To give a bit of context on this, on my earlier project Midas, we developed transformation functions (thats what we are called it) that quite closely resemble MongoDB’s aggregation-projection framework functions for Arithmetic operations (add, subtract, …) , String operations (concat, tolower, …) etc… Here is an example.

db.orders.transform('totalAmount', '{ $subtract: ["$totalAmount", { $multiply: ["$totalAmount", 0.2] } ] }')

We parse the above using Scala’s Parser Combinators and convert them to domain model objects which are sub-types of Expression. Each expression is either a Literal, a Field expression or a Function. We have a fairly wide and sufficiently deep hierarchy of Functions and is depicted below

                           +----------+
                           |Expression|
                           +----------+
                      ______/   |    \_____
                     /          |          \
                +-------+   +-------+   +--------+
                |Literal|   | Field |   |Function|
                +-------+   +-------+   +--------+
                        ________________/    |   \_________________
                       /                     |                     \
              +------------------+        +--------------+      +------------+
     _________|ArithmeticFunction|        |StringFunction|      |DateFunction|
    /         +------------------+        +--------------+      +------------+
   /       ______/   |    \___  \_____         |   |____ \_______
  /       /          |        \       \        |        \        \
+---+ +--------+ +------+ +--------+ +---+  +-------+ +-------+ +------+
|Add| |Multiply| |Divide| |Subtract| |Mod|  |ToLower| |ToUpper| |Concat|
+---+ +--------+ +------+ +--------+ +---+  +-------+ +-------+ +------+

In our case, we need to be able to support various arithmetic functions, string functions and other data functions.

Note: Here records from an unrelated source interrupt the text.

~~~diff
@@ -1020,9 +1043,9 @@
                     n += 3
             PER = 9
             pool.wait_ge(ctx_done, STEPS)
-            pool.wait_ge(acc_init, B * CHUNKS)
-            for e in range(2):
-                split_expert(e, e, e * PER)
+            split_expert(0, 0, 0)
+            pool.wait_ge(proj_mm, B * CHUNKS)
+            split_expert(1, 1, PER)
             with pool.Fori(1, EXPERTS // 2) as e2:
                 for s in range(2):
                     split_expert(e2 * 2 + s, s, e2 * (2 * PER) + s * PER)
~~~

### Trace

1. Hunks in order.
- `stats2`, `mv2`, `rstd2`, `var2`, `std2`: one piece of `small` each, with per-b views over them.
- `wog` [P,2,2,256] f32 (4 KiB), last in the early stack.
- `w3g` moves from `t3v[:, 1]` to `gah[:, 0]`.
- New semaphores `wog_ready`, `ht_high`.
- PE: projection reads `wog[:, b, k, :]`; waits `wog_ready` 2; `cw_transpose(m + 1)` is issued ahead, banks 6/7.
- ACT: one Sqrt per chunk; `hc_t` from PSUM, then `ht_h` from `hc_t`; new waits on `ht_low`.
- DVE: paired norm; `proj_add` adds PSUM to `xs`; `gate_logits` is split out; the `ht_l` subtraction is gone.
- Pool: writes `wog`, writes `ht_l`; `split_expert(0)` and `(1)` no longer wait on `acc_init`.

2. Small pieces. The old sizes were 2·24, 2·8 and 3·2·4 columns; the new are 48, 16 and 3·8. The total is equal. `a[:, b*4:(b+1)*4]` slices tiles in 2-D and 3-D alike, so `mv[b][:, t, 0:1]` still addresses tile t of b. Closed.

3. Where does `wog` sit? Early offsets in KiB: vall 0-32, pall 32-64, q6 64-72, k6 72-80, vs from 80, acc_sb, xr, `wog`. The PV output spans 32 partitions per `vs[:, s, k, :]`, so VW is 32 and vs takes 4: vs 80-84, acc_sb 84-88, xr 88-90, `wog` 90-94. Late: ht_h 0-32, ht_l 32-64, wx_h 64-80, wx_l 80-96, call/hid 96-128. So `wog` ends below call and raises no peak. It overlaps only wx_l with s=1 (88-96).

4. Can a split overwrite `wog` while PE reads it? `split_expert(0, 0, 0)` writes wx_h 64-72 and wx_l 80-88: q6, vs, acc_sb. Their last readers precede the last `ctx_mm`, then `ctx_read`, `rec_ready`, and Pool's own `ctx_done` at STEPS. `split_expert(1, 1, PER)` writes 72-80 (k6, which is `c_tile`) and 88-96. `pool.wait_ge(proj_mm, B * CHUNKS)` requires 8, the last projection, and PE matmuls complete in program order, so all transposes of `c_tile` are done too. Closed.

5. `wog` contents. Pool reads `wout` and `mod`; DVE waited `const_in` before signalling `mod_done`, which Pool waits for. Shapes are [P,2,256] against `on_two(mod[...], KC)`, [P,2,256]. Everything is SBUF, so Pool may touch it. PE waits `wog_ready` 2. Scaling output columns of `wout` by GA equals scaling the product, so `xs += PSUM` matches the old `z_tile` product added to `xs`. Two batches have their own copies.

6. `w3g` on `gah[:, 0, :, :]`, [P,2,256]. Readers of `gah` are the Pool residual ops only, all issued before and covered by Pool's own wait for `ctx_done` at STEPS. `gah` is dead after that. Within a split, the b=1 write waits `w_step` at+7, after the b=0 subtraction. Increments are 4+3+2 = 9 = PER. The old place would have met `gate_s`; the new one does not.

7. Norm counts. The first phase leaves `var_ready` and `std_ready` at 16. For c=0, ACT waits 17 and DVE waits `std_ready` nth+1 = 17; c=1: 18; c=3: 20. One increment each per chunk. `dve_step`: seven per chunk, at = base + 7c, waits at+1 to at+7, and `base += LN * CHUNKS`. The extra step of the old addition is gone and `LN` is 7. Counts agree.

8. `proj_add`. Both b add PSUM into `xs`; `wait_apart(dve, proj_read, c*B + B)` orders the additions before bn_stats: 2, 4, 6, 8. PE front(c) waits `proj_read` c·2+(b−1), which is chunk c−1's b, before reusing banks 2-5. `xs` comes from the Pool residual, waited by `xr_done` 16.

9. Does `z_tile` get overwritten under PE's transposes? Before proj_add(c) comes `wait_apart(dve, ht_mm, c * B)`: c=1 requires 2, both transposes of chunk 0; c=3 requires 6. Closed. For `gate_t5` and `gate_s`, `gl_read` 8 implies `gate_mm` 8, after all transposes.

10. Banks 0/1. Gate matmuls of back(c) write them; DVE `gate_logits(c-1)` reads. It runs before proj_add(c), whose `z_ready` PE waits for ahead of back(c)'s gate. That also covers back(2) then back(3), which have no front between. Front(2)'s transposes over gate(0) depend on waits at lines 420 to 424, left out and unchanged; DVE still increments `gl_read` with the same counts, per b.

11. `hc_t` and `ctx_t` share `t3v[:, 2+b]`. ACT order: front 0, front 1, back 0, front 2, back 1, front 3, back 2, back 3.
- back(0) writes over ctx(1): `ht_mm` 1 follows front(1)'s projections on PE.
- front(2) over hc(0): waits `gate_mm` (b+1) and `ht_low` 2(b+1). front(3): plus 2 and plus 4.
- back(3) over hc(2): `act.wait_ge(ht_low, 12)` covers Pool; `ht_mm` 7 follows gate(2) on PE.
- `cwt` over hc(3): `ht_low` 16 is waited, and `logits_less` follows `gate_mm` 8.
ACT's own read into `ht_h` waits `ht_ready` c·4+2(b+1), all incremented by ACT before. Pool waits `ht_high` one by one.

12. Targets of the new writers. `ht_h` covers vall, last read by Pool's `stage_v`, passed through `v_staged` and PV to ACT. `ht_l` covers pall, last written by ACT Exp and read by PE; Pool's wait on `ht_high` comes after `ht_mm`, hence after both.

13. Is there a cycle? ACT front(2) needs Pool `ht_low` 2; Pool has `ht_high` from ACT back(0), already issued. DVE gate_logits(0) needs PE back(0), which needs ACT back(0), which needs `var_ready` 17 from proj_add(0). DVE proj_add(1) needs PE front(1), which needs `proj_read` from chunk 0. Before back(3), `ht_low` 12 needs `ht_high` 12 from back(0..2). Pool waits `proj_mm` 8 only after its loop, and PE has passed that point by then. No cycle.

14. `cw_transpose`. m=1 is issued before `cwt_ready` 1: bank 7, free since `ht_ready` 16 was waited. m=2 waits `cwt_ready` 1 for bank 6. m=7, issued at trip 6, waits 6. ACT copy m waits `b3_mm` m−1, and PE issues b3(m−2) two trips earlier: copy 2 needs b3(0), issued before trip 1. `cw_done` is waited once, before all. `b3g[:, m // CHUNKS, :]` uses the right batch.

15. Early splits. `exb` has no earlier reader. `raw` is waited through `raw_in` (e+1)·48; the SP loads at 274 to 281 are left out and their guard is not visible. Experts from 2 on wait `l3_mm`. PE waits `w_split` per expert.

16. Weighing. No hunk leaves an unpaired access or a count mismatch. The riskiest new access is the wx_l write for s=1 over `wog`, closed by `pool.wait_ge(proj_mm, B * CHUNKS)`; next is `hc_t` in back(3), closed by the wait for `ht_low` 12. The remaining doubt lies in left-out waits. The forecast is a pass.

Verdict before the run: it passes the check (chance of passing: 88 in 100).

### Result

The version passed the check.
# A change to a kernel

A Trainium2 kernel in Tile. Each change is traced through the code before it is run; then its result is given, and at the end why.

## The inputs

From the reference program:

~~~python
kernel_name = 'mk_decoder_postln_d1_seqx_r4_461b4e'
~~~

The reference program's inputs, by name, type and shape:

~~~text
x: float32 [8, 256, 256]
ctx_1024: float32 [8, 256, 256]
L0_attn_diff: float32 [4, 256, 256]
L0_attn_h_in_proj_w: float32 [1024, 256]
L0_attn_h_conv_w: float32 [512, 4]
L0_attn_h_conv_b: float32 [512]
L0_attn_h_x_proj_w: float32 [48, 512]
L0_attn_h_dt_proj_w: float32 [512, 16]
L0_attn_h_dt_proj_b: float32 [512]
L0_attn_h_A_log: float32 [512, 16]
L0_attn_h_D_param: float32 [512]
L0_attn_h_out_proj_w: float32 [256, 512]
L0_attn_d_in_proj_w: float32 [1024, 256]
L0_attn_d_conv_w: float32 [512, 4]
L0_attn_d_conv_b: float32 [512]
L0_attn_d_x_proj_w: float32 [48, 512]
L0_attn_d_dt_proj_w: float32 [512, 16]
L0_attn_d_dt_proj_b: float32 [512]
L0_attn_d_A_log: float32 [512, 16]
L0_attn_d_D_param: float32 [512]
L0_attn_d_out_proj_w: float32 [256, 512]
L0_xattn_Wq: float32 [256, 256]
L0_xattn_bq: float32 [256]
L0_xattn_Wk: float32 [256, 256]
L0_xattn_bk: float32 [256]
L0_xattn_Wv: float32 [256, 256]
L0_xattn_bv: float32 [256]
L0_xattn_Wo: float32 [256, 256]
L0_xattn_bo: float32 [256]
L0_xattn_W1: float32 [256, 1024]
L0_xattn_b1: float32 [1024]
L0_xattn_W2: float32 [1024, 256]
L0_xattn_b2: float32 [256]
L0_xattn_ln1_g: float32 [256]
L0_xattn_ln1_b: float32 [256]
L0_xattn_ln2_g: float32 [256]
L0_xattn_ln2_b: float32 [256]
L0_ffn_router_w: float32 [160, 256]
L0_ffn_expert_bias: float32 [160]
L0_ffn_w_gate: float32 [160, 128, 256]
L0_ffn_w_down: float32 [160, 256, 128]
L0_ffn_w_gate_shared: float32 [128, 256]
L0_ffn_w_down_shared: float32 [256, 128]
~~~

We also would not know how many more functions we would need to support in the future. Obviously, adding that functionality would manifest as classes added to the hierarchy which in turn means that I have to modify the factory function each time a new class gets added to the Function hierarchy.
the factory function looks something like this.

def fn: Parser[Expression] = fnName~":"~fnArgs ^^ {
  case "add"~":"~args      =>  Add(args: _*)
  case "subtract"~":"~args =>  Subtract(args: _*)
  case "multiply"~":"~args =>  Multiply(args: _*)
  case "divide"~":"~args   =>  Divide(args: _*)
  case "concat"~":"~args   =>  Concat(args: _*)
  ...
  ...
}

So, in other words, the factory method is not sealed against these kind of changes. Goal is to get to a place where the case statements don’t exist. As pointed out earlier in one of my blog-posts Achieving Explicit Closure for a Simple Factory using Annotations… many years back, I decided to seal the factory method so that this concern is taken away from the developer.

The approach is to mark behavior-implementing sub-types of the Function, pick them up from the classpath and store them in cache so that they can then be instantiated when required. As we are on the JVM, we use a custom annotation @FunctionExpression to mark the Function sub-types.

@Retention(RetentionPolicy.RUNTIME)
@Target(ElementType.TYPE)
public @interface FunctionExpression {
    Class value();
}

Here is how it is applied to a Function sub-type.

@FunctionExpression
final case class ToLower(expression: Expression) extends StringFunction(expression) {
  def evaluate(document: BSONObject) = {
    val string = value(expression.evaluate(document))
    Literal(string.toLowerCase)
  }
}

Next, we do need to scan the classpath for all the classes annotated with @FunctionExpression annotation. It turns out that using reflection to check for the presence of the annotation is not only expensive time-wise, but also it loads the class into memory and thus causing the heap to grow.

ASM from Object Web is a bytecode manipulation and analysis library that does not need to load the class into the JVM and is very performant in doing such an analysis. Also, there are many open-source frameworks like Scannotation or Reflections that use ASM to scan annotations in classpath. Scannotation is not under active development and I did not need many features from Reflections for such a small work that I need to do. So instead of using these frameworks, I just wrote a custom AnnotationScanner that uses ASM’s ClassVisitor

class AnnotationScanner(pkg: String, annotationClass: Class[_]) {
  private val fsSlashifiedPkg = fsSlashify(pkg)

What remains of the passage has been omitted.